Music has charms to calm the savage breast. All kinds of music . . . even rock 'n' roll.
Especially rock 'n' roll. In the four-hankie "The Music Never Stopped," a father reconnects with his brain-damaged son by acceptance another generation's music.
Jim Kohlberg's straighting debut is based on a real-life case study travel around by neurologist Oliver Sacks in the essay "The Last Hippie." It's an audience-friendly drama about family, disagreement and the curative power of music.
Set in the mid-1980s in upstate New York, the film centers on Henry and Helen Sawyer (J.K. Simmons, Cara Seymour), who learn that their long-estranged son Gabriel (Lou Taylor Pucci) has been found living on the streets.

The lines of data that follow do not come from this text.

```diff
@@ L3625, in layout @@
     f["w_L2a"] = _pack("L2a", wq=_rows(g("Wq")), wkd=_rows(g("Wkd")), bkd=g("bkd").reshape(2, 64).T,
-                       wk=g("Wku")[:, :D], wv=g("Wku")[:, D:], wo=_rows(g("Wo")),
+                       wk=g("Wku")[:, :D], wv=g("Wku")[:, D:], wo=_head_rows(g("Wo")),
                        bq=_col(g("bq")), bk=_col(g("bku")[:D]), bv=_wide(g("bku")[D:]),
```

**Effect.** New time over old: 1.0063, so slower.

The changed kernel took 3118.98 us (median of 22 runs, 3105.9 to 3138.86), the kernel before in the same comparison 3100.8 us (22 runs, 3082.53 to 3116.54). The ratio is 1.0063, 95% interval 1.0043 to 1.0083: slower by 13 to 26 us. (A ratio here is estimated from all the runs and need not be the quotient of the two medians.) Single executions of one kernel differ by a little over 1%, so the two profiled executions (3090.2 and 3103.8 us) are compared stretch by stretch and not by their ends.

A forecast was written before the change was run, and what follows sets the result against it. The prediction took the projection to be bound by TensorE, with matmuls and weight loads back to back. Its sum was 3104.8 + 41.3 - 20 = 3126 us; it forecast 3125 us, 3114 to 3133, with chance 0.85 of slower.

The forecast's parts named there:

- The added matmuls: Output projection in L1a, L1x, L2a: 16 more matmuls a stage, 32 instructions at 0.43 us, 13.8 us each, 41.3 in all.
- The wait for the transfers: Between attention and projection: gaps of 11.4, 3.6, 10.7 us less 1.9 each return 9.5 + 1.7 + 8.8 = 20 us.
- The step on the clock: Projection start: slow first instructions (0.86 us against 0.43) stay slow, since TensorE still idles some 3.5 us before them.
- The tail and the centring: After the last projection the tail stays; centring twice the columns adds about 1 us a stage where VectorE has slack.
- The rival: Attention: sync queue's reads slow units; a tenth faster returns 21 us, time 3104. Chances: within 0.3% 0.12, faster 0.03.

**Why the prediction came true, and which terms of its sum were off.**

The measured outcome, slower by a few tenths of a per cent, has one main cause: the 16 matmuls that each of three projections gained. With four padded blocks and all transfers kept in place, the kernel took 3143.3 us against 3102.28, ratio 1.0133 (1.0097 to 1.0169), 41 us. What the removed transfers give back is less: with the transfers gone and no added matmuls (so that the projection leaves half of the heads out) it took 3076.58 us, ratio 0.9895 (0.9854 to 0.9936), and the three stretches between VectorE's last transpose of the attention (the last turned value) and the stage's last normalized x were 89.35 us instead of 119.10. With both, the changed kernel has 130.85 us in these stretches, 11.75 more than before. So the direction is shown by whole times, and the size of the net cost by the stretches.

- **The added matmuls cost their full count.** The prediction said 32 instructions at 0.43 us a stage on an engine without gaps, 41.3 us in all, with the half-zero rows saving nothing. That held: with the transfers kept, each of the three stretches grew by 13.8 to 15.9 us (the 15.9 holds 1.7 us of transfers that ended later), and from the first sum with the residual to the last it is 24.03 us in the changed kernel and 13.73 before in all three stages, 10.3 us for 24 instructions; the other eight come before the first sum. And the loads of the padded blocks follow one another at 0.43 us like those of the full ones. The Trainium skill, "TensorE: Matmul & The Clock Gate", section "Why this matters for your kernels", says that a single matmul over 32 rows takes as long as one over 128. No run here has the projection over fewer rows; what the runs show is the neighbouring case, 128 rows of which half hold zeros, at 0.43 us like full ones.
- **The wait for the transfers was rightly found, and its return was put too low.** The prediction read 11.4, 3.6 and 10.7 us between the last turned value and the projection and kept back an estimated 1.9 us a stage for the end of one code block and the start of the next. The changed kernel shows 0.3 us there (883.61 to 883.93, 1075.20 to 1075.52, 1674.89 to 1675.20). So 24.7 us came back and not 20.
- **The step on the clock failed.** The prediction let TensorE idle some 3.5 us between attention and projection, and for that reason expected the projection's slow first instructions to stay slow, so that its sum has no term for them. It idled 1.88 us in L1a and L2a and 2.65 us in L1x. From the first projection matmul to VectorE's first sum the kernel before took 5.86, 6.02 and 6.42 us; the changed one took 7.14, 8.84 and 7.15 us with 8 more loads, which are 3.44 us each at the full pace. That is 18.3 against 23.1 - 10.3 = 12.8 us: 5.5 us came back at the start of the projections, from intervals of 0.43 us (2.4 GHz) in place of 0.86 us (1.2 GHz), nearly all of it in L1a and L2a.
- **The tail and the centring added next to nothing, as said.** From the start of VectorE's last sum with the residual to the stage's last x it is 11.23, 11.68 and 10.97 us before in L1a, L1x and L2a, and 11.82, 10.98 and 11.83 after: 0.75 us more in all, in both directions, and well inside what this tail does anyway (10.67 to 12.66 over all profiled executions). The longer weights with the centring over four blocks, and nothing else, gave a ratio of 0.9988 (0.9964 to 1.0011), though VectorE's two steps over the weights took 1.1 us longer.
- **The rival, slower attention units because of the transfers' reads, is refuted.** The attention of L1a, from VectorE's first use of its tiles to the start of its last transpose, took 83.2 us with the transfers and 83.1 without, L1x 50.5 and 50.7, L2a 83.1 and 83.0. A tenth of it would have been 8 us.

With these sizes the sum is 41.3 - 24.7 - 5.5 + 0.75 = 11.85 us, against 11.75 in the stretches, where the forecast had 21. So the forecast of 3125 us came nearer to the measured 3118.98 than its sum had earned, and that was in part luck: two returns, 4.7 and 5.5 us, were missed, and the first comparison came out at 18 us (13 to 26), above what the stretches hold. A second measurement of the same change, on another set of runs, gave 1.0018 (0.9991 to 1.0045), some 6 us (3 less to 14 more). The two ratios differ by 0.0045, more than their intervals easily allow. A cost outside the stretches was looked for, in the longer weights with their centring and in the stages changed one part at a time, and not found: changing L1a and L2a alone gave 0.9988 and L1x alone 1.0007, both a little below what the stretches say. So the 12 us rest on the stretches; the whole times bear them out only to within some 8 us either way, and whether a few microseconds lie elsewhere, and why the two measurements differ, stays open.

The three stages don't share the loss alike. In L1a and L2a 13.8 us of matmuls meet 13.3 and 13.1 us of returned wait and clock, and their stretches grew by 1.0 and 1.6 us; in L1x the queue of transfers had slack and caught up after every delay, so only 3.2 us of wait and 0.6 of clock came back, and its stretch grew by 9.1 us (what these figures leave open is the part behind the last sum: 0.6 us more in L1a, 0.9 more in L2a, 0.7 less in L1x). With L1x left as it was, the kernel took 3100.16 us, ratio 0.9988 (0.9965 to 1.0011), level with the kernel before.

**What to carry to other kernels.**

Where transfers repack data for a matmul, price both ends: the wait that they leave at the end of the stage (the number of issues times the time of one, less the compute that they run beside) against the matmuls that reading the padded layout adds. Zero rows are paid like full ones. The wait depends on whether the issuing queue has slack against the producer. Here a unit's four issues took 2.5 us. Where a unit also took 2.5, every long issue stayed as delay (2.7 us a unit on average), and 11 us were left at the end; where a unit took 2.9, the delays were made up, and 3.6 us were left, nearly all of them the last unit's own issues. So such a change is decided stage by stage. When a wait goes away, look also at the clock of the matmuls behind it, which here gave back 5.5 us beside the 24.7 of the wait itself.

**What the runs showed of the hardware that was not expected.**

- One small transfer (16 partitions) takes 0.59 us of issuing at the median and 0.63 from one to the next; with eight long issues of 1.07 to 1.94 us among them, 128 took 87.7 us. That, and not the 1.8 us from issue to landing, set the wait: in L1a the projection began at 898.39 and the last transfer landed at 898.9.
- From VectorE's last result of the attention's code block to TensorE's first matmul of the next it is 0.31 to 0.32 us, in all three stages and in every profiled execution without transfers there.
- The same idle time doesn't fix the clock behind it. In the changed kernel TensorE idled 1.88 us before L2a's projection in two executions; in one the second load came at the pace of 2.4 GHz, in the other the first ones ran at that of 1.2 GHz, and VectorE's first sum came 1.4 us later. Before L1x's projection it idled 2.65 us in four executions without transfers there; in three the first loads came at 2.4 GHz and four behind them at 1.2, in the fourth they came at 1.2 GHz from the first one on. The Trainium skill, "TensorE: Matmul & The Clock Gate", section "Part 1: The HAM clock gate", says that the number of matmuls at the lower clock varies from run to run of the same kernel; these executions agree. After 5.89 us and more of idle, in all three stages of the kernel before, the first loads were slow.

Now 35, Gabriel has a brain tumor. It's removed, but so is his ability to produce new memories. Sometimes he talks in old advertising slogans; often he's catatonic.
The one thing he reacts to is music. Henry engages a therapist (Julia Ormond), who discovers that the patient comes alive when pay attention to tunes popular before the tumor began its ugly work. True, he thinks it's still 1969, but he can recall tiny details, make jokes and talk continually and enthusiastically about his favorite songs.
The problem is that Henry, who loves the big-band sound, illogically blames rock music for his son's estrangement. The only way they can truly converse is for Henry to immerse himself in "that damn music" of the '60s. More specifically, the Grateful Dead.
"Music" isn't always the most elegant film writers Gwyn Lurie and Gary Marks sometimes falter when balancing the film's present with the many flashbacks but it has a huge heart and great acting.
Simmons, perennially one of the best behind actors in American film and TV, gets a rare leading role and deftly negotiates the divide between Henry's parental love and his almost ridiculous hatred of rock.
Watching this film, a boomer experiences the same alteration as Gabriel. Certain songs right away take us back to when we first heard them.
Once it's lodged in your brain, a good song isn't going wherever. It's there for the duration.
Especially rock 'n' roll. In the four-hankie "The Music Never Stopped," a father reconnects with his brain-damaged son by acceptance another generation's music.
Jim Kohlberg's straighting debut is based on a real-life case study travel around by neurologist Oliver Sacks in the essay "The Last Hippie." It's an audience-friendly drama about family, disagreement and the curative power of music.
Set in the mid-1980s in upstate New York, the film centers on Henry and Helen Sawyer (J.K. Simmons, Cara Seymour), who learn that their long-estranged son Gabriel (Lou Taylor Pucci) has been found living on the streets.
Now 35, Gabriel has a brain tumor. It's removed, but so is his ability to produce new memories. Sometimes he talks in old advertising slogans; often he's catatonic.
The one thing he reacts to is music. Henry engages a therapist (Julia Ormond), who discovers that the patient comes alive when pay attention to tunes popular before the tumor began its ugly work. True, he thinks it's still 1969, but he can recall tiny details, make jokes and talk continually and enthusiastically about his favorite songs.
The problem is that Henry, who loves the big-band sound, illogically blames rock music for his son's estrangement. The only way they can truly converse is for Henry to immerse himself in "that damn music" of the '60s. More specifically, the Grateful Dead.
"Music" isn't always the most elegant film writers Gwyn Lurie and Gary Marks sometimes falter when balancing the film's present with the many flashbacks but it has a huge heart and great acting.
Simmons, perennially one of the best behind actors in American film and TV, gets a rare leading role and deftly negotiates the divide between Henry's parental love and his almost ridiculous hatred of rock.
Watching this film, a boomer experiences the same alteration as Gabriel. Certain songs right away take us back to when we first heard them.
Once it's lodged in your brain, a good song isn't going wherever. It's there for the duration.